[What the task asks]: Would you return the full listing exactly, with nothing altered?

Segment Start: Task inputs

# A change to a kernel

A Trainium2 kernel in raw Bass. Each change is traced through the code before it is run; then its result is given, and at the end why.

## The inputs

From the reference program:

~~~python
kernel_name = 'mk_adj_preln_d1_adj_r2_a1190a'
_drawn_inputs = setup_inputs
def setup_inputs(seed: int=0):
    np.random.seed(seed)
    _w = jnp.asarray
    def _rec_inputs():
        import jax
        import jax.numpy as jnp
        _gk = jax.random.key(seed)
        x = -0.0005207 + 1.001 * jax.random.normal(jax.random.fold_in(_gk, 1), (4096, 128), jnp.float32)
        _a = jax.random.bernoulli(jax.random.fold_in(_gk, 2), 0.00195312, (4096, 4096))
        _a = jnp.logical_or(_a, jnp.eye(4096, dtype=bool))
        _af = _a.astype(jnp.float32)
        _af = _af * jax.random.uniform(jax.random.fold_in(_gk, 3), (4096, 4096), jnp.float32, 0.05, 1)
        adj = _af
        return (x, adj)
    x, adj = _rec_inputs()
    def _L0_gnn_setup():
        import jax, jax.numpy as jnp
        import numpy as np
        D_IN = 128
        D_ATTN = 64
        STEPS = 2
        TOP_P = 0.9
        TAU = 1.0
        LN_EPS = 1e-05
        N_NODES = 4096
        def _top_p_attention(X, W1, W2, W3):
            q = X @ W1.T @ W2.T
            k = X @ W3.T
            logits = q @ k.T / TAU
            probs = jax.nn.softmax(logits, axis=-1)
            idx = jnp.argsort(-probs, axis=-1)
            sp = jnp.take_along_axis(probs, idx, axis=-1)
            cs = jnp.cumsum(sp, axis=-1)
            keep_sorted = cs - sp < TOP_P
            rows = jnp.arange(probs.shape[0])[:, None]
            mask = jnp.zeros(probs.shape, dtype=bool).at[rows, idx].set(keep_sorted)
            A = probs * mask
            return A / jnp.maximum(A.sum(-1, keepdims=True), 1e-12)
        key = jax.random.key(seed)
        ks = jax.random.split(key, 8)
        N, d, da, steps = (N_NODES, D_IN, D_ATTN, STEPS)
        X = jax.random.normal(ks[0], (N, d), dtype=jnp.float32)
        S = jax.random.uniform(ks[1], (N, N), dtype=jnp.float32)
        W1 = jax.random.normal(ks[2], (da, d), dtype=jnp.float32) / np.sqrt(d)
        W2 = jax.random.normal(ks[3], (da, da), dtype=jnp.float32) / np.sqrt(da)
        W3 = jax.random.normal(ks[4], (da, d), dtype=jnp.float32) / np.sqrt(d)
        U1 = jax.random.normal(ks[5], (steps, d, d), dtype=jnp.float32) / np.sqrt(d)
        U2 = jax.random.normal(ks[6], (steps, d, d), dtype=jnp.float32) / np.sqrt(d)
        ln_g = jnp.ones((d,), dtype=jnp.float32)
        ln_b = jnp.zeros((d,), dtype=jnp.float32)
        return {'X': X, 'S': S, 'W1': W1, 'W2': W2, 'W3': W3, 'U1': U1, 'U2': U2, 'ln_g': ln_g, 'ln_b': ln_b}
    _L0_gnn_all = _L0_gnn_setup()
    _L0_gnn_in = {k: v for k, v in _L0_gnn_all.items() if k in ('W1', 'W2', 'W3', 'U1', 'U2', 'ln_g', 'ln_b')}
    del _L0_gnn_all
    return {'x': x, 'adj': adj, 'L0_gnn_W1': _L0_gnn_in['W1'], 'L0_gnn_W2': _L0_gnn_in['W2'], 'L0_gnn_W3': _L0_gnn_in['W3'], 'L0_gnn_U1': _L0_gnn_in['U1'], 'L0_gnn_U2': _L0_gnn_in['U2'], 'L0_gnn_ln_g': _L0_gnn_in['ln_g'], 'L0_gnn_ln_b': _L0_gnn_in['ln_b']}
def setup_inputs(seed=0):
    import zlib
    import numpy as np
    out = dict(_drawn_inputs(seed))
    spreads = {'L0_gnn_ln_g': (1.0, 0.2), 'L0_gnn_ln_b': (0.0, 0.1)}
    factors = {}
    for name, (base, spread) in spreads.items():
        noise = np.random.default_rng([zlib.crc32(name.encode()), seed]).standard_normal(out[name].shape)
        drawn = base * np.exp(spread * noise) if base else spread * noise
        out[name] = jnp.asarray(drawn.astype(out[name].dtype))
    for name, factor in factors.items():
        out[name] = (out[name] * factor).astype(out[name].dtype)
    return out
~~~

Segment End: Task inputs

[Result of the task]:
# A change to a kernel

A Trainium2 kernel in raw Bass. Each change is traced through the code before it is run; then its result is given, and at the end why.

## The inputs

From the reference program:

~~~python
kernel_name = 'mk_adj_preln_d1_adj_r2_a1190a'
_drawn_inputs = setup_inputs
def setup_inputs(seed: int=0):
    np.random.seed(seed)
    _w = jnp.asarray
    def _rec_inputs():
        import jax
        import jax.numpy as jnp
        _gk = jax.random.key(seed)
        x = -0.0005207 + 1.001 * jax.random.normal(jax.random.fold_in(_gk, 1), (4096, 128), jnp.float32)
        _a = jax.random.bernoulli(jax.random.fold_in(_gk, 2), 0.00195312, (4096, 4096))
        _a = jnp.logical_or(_a, jnp.eye(4096, dtype=bool))
        _af = _a.astype(jnp.float32)
        _af = _af * jax.random.uniform(jax.random.fold_in(_gk, 3), (4096, 4096), jnp.float32, 0.05, 1)
        adj = _af
        return (x, adj)
    x, adj = _rec_inputs()
    def _L0_gnn_setup():
        import jax, jax.numpy as jnp
        import numpy as np
        D_IN = 128
        D_ATTN = 64
        STEPS = 2
        TOP_P = 0.9
        TAU = 1.0
        LN_EPS = 1e-05
        N_NODES = 4096
        def _top_p_attention(X, W1, W2, W3):
            q = X @ W1.T @ W2.T
            k = X @ W3.T
            logits = q @ k.T / TAU
            probs = jax.nn.softmax(logits, axis=-1)
            idx = jnp.argsort(-probs, axis=-1)
            sp = jnp.take_along_axis(probs, idx, axis=-1)
            cs = jnp.cumsum(sp, axis=-1)
            keep_sorted = cs - sp < TOP_P
            rows = jnp.arange(probs.shape[0])[:, None]
            mask = jnp.zeros(probs.shape, dtype=bool).at[rows, idx].set(keep_sorted)
            A = probs * mask
            return A / jnp.maximum(A.sum(-1, keepdims=True), 1e-12)
        key = jax.random.key(seed)
        ks = jax.random.split(key, 8)
        N, d, da, steps = (N_NODES, D_IN, D_ATTN, STEPS)
        X = jax.random.normal(ks[0], (N, d), dtype=jnp.float32)
        S = jax.random.uniform(ks[1], (N, N), dtype=jnp.float32)
        W1 = jax.random.normal(ks[2], (da, d), dtype=jnp.float32) / np.sqrt(d)
        W2 = jax.random.normal(ks[3], (da, da), dtype=jnp.float32) / np.sqrt(da)
        W3 = jax.random.normal(ks[4], (da, d), dtype=jnp.float32) / np.sqrt(d)
        U1 = jax.random.normal(ks[5], (steps, d, d), dtype=jnp.float32) / np.sqrt(d)
        U2 = jax.random.normal(ks[6], (steps, d, d), dtype=jnp.float32) / np.sqrt(d)
        ln_g = jnp.ones((d,), dtype=jnp.float32)
        ln_b = jnp.zeros((d,), dtype=jnp.float32)
        return {'X': X, 'S': S, 'W1': W1, 'W2': W2, 'W3': W3, 'U1': U1, 'U2': U2, 'ln_g': ln_g, 'ln_b': ln_b}
    _L0_gnn_all = _L0_gnn_setup()
    _L0_gnn_in = {k: v for k, v in _L0_gnn_all.items() if k in ('W1', 'W2', 'W3', 'U1', 'U2', 'ln_g', 'ln_b')}
    del _L0_gnn_all
    return {'x': x, 'adj': adj, 'L0_gnn_W1': _L0_gnn_in['W1'], 'L0_gnn_W2': _L0_gnn_in['W2'], 'L0_gnn_W3': _L0_gnn_in['W3'], 'L0_gnn_U1': _L0_gnn_in['U1'], 'L0_gnn_U2': _L0_gnn_in['U2'], 'L0_gnn_ln_g': _L0_gnn_in['ln_g'], 'L0_gnn_ln_b': _L0_gnn_in['ln_b']}
def setup_inputs(seed=0):
    import zlib
    import numpy as np
    out = dict(_drawn_inputs(seed))
    spreads = {'L0_gnn_ln_g': (1.0, 0.2), 'L0_gnn_ln_b': (0.0, 0.1)}
    factors = {}
    for name, (base, spread) in spreads.items():
        noise = np.random.default_rng([zlib.crc32(name.encode()), seed]).standard_normal(out[name].shape)
        drawn = base * np.exp(spread * noise) if base else spread * noise
        out[name] = jnp.asarray(drawn.astype(out[name].dtype))
    for name, factor in factors.items():
        out[name] = (out[name] * factor).astype(out[name].dtype)
    return out
~~~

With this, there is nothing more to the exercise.